**Task objective**
Wherever a line in the records below contains "gives", copy that line.

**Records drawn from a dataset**

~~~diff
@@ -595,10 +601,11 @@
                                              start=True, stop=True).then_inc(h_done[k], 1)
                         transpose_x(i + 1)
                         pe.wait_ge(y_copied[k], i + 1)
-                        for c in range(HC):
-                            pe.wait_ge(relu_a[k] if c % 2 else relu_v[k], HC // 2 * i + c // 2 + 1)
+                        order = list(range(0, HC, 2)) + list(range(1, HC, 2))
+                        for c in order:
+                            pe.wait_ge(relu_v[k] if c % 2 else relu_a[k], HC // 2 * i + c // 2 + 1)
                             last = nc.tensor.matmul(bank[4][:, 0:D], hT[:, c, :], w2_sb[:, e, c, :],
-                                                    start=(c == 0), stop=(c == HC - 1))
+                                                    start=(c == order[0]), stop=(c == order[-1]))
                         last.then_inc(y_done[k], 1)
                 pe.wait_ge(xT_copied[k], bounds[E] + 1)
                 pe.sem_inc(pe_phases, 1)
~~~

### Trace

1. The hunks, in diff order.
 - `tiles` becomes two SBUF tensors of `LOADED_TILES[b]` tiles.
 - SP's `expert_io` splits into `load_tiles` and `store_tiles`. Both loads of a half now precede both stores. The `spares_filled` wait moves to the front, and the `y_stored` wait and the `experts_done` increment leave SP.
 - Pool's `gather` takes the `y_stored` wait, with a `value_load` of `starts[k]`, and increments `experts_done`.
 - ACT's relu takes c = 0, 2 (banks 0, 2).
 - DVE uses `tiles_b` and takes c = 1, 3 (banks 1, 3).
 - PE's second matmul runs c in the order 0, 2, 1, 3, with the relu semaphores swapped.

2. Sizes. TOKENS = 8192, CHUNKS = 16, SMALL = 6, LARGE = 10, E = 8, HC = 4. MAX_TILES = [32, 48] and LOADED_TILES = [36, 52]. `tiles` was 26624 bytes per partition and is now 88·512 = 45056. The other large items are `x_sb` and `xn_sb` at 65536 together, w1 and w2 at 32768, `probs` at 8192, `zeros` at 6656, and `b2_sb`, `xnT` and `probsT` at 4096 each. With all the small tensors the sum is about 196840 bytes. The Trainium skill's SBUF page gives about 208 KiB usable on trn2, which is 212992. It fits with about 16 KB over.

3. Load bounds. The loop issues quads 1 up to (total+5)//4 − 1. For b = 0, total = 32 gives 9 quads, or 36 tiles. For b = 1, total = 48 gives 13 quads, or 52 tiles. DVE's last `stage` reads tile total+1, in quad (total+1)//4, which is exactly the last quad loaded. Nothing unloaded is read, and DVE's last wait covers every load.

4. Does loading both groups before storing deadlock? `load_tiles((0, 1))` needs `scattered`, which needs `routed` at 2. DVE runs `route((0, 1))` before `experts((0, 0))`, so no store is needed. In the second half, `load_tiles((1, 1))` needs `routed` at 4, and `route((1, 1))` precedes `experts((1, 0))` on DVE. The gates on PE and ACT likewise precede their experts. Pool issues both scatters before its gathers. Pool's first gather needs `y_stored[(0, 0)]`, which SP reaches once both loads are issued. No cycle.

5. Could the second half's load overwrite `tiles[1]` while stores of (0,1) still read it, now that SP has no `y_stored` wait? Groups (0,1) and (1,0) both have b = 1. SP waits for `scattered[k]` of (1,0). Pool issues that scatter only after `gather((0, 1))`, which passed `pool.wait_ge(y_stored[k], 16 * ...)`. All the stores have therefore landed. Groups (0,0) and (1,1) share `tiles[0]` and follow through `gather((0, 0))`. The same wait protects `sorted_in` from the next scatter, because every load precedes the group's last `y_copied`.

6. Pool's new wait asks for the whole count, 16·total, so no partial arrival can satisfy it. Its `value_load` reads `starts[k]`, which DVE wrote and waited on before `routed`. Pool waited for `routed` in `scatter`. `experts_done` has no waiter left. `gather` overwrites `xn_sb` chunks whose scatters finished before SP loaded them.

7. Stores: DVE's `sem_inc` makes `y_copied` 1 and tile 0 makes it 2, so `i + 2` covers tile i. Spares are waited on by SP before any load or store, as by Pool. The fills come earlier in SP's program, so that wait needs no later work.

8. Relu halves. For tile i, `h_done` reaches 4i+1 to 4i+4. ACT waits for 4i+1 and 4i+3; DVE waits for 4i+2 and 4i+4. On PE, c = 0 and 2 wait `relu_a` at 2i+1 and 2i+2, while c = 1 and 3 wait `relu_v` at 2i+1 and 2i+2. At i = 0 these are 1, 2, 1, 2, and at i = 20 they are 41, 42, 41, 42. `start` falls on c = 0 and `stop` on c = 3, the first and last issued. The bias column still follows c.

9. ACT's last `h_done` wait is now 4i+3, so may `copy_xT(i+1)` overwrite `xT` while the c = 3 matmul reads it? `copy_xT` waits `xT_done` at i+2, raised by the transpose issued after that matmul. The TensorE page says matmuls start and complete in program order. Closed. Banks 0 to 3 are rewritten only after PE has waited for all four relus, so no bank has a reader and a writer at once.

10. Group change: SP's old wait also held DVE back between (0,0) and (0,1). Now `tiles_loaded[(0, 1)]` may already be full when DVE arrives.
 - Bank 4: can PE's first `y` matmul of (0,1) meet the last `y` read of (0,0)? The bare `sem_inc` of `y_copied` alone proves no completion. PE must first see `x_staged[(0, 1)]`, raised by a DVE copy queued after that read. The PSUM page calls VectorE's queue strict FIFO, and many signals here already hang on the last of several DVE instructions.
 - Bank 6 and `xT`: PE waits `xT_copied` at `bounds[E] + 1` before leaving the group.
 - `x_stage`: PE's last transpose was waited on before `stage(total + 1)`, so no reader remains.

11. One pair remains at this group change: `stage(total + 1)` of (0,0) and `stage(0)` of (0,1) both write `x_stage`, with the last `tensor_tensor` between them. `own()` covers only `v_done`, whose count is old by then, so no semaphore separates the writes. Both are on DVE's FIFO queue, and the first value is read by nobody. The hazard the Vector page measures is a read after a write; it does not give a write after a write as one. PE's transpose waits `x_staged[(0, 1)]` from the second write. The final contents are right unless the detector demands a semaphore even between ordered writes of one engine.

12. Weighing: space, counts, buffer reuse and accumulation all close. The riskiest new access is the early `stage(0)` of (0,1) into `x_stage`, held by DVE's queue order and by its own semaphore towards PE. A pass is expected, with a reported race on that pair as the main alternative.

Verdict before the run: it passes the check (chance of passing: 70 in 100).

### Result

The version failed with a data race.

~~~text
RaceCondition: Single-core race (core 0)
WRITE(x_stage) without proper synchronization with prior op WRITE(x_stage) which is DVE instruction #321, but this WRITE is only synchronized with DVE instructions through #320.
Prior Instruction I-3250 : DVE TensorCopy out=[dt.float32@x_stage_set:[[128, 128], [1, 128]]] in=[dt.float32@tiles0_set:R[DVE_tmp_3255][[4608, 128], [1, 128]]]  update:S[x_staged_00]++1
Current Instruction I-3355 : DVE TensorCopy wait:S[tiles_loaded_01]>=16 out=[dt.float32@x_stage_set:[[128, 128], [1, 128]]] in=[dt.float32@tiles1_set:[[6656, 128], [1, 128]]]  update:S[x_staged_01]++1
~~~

**Answer box**
2. Sizes. TOKENS = 8192, CHUNKS = 16, SMALL = 6, LARGE = 10, E = 8, HC = 4. MAX_TILES = [32, 48] and LOADED_TILES = [36, 52]. `tiles` was 26624 bytes per partition and is now 88·512 = 45056. The other large items are `x_sb` and `xn_sb` at 65536 together, w1 and w2 at 32768, `probs` at 8192, `zeros` at 6656, and `b2_sb`, `xnT` and `probsT` at 4096 each. With all the small tensors the sum is about 196840 bytes. The Trainium skill's SBUF page gives about 208 KiB usable on trn2, which is 212992. It fits with about 16 KB over.
3. Load bounds. The loop issues quads 1 up to (total+5)//4 − 1. For b = 0, total = 32 gives 9 quads, or 36 tiles. For b = 1, total = 48 gives 13 quads, or 52 tiles. DVE's last `stage` reads tile total+1, in quad (total+1)//4, which is exactly the last quad loaded. Nothing unloaded is read, and DVE's last wait covers every load.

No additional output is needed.